争执间四哥为了他不被挤开一直死死的保护他,按了好几下拳头,四哥一直死呀着牙不松手,突然一声惊呼,原来是那些人动作太大,那浮木被他们弄碎了。
张庭声在大家愣神之际趁机打向了对他四哥打的最厉害那人鼻子。那人被打的一下子松了手,又因为没有浮木的支撑扑腾了几下就沉了下去。
四哥也咬了另外一个打他的人,那人吃痛收回了手,张庭声迅雷不及把那人抓在往远处推去。
那人还伸手把离他旁边的两个人一起拉住,那两个人怎么都挣脱不开,俩人就那样打着。张庭声冷眼旁观,毕竟这几个人也不是什么好人。
只是没多久那三个人也很快没了动作一起被拉着沉入湖底。
浮木已经四分五裂,四哥把他们一直靠着的抢到了,只不过这块浮木也支撑不住多久了。
他们船翻的时候是清晨,现在又泡在湖底,身体只感觉越来越冷,身上都结了一层霜眼皮也不住的闭上又睁开。
四哥一直在跟他说这话,说到最后四哥的声音也小了很多,不过他昏迷前还一直听到四哥在叫不要睡。
张庭声讲到这里声音停了下来,眼睛酸涩:“等我醒来,救我的人说我四哥还没有过来,我去看我四哥,我四哥就躺在那里,大家都很好。”
“他们帮我打捞起了我父母兄妹的尸体,我父母的家当他们也教给了我,我给了那些人一些钱,感谢他们的帮忙,这之后我四哥到底还是没有挺过去,在那年冬天走了。”
“我那时候带着父母兄妹他们回到了老家安葬,我身上的那些钱也没有多少了,那些亲戚也不愿意收养我,官府的人知道我特殊情况,就把我带去了养济院
张庭声声音淡淡的,他们这才知道原来张庭声身上发生了这样多的故事。
他们也才知道张庭声之后偷偷离开了养济院,带着身上最后一点钱去了兄妹们之前是想去的地方,他代替他们去了。
这之后他把那些地方都去过以后,在返回家乡的路上经过一个小镇时他染了风寒,晕倒了大街上,可没什么人愿意救他。
在撑着最后一口气的时候他死死的抱住一个路过的人的脚不放手,那人诧异的低头看向他。张庭声只说了一句话就让那人救了自己。
他不想死,他要好好活下去,他大哥四哥他们临死前跟他说过,要他好好活着。所以他不能死。
张庭声说到这里对他们眨了眨眼:“你们猜猜我说了什么?一句话就让人救了我。”
看着张庭声故意耍宝的样子,再看着文轩红红的眼睛和看着平静,手却紧紧握着的冯浩然。
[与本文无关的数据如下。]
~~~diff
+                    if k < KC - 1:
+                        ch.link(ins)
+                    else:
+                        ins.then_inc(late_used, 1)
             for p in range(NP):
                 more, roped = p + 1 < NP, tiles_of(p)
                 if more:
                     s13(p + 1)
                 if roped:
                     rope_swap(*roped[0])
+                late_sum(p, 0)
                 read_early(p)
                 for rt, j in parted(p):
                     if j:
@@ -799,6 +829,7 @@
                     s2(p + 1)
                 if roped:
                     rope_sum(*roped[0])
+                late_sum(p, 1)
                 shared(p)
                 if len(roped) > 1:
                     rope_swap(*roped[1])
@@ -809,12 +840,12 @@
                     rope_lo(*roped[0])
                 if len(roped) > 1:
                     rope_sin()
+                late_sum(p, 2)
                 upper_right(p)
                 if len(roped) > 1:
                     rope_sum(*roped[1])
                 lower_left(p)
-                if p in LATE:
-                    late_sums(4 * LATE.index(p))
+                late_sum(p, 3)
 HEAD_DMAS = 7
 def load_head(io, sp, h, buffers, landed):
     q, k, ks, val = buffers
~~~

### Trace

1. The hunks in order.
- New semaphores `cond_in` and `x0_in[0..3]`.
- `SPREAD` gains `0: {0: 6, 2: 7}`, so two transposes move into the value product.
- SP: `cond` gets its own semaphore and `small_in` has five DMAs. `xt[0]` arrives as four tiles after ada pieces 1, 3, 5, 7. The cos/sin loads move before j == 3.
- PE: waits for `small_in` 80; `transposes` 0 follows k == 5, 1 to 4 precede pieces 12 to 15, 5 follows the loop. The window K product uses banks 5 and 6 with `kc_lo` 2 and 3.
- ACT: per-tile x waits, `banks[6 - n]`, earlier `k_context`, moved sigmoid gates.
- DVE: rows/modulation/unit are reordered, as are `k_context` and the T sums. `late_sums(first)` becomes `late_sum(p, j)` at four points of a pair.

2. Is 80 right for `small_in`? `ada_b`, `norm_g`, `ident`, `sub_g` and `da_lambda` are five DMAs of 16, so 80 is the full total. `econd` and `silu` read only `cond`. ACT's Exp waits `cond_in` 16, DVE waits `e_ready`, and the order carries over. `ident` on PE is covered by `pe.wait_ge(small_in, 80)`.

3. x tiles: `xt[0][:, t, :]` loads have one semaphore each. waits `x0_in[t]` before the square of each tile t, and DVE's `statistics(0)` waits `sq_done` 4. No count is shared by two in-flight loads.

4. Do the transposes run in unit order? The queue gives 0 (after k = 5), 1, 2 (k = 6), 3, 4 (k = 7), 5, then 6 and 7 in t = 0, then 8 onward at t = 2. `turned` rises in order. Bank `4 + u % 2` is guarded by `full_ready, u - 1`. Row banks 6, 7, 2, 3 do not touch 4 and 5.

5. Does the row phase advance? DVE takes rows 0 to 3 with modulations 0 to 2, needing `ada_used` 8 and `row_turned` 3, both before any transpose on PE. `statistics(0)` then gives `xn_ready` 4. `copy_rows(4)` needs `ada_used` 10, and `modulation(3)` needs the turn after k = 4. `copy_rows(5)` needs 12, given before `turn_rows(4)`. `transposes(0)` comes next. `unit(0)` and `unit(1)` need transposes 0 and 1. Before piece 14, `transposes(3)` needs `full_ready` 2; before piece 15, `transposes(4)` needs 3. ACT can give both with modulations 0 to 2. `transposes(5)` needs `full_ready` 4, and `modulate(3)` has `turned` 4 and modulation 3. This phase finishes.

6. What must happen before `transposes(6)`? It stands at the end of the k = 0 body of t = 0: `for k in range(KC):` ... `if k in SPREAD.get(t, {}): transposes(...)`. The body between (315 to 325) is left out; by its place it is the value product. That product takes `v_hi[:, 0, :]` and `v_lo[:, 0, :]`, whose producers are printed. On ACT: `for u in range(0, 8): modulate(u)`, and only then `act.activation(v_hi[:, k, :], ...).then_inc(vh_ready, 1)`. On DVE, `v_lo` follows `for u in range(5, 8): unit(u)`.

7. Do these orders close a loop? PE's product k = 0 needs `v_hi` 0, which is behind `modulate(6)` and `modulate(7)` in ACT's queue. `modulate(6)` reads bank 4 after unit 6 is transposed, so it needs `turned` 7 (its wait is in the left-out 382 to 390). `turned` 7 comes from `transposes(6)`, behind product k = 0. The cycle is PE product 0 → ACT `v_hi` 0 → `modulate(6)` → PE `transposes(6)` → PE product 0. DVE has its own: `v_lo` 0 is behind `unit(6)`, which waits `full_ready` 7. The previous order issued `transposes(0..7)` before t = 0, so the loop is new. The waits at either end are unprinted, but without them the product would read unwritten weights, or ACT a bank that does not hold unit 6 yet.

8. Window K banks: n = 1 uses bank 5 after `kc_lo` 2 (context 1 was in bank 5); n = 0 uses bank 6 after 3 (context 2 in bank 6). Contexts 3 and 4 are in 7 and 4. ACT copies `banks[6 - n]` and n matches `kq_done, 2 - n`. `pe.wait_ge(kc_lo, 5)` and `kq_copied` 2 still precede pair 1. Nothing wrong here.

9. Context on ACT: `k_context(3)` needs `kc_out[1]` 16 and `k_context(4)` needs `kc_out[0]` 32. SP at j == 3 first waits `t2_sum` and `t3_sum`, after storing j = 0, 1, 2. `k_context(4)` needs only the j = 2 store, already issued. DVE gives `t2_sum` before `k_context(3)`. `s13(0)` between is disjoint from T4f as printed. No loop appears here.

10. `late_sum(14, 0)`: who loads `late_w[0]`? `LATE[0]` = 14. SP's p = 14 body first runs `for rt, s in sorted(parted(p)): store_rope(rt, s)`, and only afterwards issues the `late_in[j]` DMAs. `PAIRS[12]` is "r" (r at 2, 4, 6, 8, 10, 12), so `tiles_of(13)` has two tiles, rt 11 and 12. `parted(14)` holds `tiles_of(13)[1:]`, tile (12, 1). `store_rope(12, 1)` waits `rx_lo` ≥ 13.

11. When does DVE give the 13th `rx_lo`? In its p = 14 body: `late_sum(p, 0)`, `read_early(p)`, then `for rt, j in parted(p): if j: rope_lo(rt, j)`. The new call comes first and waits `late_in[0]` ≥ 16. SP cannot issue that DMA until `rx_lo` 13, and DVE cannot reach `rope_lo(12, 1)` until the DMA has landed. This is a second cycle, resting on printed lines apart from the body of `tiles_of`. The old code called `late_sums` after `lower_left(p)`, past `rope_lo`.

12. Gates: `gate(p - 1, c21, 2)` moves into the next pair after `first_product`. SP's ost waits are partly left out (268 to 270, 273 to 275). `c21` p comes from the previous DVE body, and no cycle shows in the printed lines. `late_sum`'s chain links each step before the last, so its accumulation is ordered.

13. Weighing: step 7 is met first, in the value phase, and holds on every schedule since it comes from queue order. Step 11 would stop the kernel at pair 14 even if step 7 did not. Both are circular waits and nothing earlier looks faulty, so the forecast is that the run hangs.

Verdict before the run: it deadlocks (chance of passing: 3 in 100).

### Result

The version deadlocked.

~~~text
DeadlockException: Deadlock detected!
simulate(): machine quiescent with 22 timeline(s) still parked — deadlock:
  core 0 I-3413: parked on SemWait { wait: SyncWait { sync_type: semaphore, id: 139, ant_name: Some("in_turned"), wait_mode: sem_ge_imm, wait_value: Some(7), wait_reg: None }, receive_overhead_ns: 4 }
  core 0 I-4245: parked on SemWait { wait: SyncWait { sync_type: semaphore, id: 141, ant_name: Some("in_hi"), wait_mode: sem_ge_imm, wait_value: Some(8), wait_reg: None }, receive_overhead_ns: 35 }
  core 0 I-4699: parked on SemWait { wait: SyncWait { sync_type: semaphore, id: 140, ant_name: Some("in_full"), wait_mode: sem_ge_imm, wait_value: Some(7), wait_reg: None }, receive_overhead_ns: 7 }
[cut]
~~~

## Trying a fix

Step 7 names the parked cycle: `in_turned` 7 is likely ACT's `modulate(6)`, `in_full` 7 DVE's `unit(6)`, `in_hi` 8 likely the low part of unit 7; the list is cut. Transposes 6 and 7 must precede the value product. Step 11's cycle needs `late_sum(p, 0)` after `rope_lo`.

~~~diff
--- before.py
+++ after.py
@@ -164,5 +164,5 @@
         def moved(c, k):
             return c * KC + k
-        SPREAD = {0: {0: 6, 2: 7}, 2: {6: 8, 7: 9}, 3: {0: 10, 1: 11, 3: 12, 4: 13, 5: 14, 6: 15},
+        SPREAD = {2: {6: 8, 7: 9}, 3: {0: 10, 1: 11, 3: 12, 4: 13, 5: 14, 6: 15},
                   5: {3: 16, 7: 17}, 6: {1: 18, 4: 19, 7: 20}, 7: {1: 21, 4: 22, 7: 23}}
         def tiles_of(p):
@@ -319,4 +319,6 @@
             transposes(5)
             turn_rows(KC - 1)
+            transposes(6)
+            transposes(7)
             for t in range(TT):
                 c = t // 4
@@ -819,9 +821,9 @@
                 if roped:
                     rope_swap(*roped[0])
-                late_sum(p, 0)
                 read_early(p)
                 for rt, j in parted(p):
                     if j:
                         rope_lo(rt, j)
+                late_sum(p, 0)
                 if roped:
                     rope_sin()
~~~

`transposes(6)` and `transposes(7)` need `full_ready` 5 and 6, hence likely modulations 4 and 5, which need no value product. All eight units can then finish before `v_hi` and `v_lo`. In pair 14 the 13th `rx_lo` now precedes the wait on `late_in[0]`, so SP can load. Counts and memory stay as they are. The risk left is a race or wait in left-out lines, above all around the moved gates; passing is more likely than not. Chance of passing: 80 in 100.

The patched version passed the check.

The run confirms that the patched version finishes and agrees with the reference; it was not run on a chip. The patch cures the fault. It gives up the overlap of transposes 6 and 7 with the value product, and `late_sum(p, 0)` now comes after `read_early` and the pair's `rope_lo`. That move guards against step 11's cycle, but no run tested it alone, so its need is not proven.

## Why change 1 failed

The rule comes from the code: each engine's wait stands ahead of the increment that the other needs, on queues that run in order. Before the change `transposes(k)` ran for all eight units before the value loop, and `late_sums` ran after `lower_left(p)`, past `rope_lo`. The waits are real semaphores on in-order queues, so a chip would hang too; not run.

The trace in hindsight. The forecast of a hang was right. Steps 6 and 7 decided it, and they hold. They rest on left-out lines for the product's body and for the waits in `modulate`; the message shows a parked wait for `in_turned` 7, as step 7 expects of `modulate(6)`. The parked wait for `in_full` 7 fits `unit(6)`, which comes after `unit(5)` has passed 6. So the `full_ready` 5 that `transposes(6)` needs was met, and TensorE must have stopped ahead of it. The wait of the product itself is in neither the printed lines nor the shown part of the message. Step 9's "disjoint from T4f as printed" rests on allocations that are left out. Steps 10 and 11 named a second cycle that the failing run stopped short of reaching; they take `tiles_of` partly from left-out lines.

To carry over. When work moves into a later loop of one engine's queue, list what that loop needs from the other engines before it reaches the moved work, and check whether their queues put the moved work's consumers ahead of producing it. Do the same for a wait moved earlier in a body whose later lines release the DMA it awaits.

云祈开了口打波僵局:“难道你说我有黄金,救我就给你?”
张庭声感激的看着云祈,他本意不是想让大家这么难过的,可又不想随便说,就跟他们仔细说了自己的身世,毕竟他们是自己的好友,他不想敷衍他们。
张庭声故作高深莫测的摇了摇头:“我说的是大人救我。”
“就这么简单吗?那你怎么看出来对方身份的呢?我想对方应该没有穿什么官袍吧,不然那些老百姓也不会那么无视那位大人了。”云祈配合的继续开口。
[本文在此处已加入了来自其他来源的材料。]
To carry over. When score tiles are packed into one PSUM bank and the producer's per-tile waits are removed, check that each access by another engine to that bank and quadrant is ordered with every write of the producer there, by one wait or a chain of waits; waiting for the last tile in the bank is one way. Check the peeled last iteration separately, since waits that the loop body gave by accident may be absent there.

张庭声听后下巴微抬,洋洋得意:“我在养济院生活过一段时间,有时候那些锦衣卫也会到养济院帮忙,我留意过他们。他们穿的靴子跟其他人不一样,鞋底走起路几乎没什么脚印,我那时候好奇问过,他们说这是官府统一发的,靴子鞋底做过特殊处理。”
云祈听后若有所思:“所以你注意到那位大人的靴子的鞋底走路没有脚印,再加上官府发的靴子跟其他人卖的到底是有区别的,所以你就选定了对方。”
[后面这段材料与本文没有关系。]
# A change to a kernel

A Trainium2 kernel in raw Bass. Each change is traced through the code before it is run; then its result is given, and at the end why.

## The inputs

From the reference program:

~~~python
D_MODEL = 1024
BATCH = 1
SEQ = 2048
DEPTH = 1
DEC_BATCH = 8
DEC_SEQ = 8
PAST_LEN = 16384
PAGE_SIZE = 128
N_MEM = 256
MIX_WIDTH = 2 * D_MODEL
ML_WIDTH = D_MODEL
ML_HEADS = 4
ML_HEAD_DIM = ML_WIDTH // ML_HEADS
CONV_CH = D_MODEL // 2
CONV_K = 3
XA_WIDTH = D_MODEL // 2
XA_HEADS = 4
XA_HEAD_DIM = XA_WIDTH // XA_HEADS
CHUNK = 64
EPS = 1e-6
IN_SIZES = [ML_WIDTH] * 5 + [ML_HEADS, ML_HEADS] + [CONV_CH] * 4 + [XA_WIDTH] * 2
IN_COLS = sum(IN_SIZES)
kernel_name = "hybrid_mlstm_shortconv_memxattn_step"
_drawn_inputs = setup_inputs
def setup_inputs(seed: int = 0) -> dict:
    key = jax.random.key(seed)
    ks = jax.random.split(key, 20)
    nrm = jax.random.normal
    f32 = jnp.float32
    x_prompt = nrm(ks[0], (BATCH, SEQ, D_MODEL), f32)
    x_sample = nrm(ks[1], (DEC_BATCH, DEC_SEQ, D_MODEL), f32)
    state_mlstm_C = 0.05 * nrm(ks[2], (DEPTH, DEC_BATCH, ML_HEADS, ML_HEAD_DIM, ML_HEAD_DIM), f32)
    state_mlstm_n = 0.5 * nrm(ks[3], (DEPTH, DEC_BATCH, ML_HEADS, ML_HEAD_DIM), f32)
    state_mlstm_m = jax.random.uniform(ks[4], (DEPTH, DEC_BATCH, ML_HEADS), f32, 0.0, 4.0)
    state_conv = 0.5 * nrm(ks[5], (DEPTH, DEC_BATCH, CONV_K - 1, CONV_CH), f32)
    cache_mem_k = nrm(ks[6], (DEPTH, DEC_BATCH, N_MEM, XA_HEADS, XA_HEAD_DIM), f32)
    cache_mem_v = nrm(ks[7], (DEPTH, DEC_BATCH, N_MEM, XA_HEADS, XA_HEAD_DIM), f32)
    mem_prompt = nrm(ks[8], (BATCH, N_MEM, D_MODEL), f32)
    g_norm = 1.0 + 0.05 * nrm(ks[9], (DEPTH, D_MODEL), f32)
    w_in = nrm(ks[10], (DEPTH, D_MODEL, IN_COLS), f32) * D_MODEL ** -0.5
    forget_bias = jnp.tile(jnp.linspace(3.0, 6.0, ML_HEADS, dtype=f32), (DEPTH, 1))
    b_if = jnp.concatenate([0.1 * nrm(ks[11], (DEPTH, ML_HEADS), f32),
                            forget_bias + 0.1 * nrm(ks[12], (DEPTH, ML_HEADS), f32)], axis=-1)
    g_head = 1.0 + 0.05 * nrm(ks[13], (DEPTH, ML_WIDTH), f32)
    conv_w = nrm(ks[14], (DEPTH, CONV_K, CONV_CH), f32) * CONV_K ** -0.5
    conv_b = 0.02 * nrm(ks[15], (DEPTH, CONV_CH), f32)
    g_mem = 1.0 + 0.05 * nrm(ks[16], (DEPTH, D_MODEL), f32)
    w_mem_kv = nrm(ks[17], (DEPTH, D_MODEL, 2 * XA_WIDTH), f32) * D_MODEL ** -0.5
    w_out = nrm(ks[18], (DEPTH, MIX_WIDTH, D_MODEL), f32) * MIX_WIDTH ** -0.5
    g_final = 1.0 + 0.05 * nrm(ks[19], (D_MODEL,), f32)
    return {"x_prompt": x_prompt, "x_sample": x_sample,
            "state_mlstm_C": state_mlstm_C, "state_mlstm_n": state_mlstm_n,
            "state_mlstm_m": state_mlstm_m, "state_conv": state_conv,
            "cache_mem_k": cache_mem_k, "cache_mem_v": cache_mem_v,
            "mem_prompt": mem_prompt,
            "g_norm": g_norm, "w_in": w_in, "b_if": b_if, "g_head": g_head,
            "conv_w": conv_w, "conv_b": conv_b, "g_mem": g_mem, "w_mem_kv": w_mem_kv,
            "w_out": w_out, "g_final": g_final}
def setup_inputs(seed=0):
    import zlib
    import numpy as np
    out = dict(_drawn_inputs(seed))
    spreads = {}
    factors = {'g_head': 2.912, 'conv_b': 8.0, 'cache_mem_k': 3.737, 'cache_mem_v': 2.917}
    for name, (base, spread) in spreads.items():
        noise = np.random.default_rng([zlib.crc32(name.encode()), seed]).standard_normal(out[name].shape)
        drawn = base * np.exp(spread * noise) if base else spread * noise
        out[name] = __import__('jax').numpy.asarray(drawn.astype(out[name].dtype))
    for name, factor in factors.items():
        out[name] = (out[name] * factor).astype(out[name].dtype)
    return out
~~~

张庭声点点头,是的,官府发给锦衣卫的靴子跟市面上的那些靴子虽然看起来别无一二,但是还是有一些细微差别的。
鞋底是一方面,其他人也就只会觉得是普通的靴子,仔细一点的也就只觉得这靴子的确精致一些,但他知道锦衣卫的靴子因为出任务,刮风下雨都要出去所以靴子的布料是不沾水的。
走进看会发现那靴子表面有一些滑的,但是普通人就算发现也只会觉得是布料缘故。毕竟市面上的靴子有一些就是用滑滑的布料做的,没什么好奇怪的。
张庭声想到什么嘿嘿笑了两声:“那个救我的锦衣卫是季暮年哦~”
冯浩然带着果然如此的语气:“怪不得你跟季叔那么亲,过年都把你带回家。你每次犯错不是什么大问题,季叔就每次都对你睁一只眼闭一只眼的。”
文轩听着也叽叽喳喳跟云祈说着张庭声之前犯错,季叔都怎么说他的,每次都雷声大雨点小。
云祈听着时不时附和着文轩几句,在几人有意的调节下,大家重新说着其他话题。
文轩跟云祈说着种种张庭声的光辉事迹,张庭声听着无奈的摊手。
时不时自己再加句为自己辩解,屋内的气氛也不像之前那样沉闷难过,大家重新热烈的说着。